- EXERCISE BRIEF:
Provide the number of lines below containing the word "normalise", without any other words.
----- DATA EXTRACT -----
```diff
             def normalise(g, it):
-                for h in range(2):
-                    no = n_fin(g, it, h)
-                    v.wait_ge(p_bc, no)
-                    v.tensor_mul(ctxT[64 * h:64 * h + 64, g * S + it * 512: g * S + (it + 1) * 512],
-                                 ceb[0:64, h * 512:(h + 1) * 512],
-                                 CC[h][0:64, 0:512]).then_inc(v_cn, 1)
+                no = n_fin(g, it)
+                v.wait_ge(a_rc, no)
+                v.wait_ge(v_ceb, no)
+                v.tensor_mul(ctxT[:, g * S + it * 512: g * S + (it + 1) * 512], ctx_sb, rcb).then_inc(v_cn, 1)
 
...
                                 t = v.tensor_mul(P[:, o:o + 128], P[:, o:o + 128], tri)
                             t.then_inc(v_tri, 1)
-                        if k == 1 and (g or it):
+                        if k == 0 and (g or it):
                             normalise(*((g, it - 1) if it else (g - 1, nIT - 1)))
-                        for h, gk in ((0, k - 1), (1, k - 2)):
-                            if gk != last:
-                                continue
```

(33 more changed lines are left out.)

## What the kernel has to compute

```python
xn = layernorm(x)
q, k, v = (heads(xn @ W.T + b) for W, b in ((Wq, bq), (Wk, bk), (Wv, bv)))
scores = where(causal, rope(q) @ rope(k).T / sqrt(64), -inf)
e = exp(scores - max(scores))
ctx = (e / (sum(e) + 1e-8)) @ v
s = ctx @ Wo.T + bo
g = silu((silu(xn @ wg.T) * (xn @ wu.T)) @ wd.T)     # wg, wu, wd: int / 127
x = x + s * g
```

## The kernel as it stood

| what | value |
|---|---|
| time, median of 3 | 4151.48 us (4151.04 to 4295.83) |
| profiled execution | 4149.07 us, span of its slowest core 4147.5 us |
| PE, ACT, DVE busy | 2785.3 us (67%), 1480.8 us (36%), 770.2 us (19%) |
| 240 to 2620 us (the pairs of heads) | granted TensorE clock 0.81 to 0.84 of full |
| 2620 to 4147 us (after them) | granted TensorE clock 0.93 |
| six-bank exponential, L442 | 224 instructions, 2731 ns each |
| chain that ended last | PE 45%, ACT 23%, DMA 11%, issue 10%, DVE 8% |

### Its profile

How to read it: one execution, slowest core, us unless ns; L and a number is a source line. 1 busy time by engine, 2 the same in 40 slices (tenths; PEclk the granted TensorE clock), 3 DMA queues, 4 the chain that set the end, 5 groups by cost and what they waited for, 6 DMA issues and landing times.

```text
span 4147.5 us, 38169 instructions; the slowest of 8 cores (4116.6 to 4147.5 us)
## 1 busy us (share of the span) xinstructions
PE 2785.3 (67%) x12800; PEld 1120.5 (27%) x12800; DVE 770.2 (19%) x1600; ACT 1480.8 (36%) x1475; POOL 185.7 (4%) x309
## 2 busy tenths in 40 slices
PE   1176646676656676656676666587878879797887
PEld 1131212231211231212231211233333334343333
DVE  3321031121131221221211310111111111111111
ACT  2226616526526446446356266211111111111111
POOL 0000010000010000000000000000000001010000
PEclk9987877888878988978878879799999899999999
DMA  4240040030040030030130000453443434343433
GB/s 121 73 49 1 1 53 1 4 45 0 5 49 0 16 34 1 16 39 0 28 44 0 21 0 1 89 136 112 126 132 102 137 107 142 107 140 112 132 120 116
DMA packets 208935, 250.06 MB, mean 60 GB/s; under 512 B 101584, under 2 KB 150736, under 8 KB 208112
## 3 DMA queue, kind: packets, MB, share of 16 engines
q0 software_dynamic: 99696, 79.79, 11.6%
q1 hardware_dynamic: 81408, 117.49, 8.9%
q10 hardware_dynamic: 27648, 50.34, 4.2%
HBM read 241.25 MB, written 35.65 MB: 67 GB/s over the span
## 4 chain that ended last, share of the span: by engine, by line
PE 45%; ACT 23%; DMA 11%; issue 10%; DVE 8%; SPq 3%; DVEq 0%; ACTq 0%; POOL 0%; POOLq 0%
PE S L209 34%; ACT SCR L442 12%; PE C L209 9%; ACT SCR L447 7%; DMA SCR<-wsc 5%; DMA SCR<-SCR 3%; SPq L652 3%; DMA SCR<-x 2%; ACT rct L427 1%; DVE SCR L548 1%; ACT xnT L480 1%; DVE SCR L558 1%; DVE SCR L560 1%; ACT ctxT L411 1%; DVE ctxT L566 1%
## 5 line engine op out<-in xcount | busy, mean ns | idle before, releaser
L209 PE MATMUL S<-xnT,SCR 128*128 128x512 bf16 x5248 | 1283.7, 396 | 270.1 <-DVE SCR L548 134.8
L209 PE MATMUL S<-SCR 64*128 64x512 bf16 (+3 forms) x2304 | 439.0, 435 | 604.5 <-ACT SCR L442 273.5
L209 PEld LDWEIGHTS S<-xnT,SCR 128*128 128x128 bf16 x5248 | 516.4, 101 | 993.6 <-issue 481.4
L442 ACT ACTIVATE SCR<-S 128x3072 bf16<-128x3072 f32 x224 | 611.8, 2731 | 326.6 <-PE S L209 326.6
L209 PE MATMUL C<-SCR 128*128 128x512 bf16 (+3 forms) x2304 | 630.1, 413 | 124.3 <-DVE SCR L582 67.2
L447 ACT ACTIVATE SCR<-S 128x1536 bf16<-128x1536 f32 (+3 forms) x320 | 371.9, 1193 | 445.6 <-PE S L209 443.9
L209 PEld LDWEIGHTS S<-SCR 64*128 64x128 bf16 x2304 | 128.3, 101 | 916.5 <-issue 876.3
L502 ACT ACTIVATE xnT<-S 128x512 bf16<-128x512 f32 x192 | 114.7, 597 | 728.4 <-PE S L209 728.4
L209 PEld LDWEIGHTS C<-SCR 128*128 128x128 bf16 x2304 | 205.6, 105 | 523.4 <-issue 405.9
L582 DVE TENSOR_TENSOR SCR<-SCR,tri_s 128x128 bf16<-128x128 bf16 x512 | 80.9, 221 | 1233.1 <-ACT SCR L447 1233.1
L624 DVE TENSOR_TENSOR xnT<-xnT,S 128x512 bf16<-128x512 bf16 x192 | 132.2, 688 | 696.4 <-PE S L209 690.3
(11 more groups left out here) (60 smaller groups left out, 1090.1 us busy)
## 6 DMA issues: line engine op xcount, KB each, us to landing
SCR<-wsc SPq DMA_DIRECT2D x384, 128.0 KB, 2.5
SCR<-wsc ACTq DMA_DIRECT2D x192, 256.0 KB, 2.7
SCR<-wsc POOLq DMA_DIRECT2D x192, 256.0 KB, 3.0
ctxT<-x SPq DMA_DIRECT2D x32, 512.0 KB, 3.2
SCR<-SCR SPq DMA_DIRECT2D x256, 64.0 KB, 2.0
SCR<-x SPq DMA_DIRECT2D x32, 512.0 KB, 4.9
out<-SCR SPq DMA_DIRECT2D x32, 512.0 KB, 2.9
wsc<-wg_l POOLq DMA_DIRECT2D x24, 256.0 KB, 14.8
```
-----
- RESULT OF THIS TASK:
2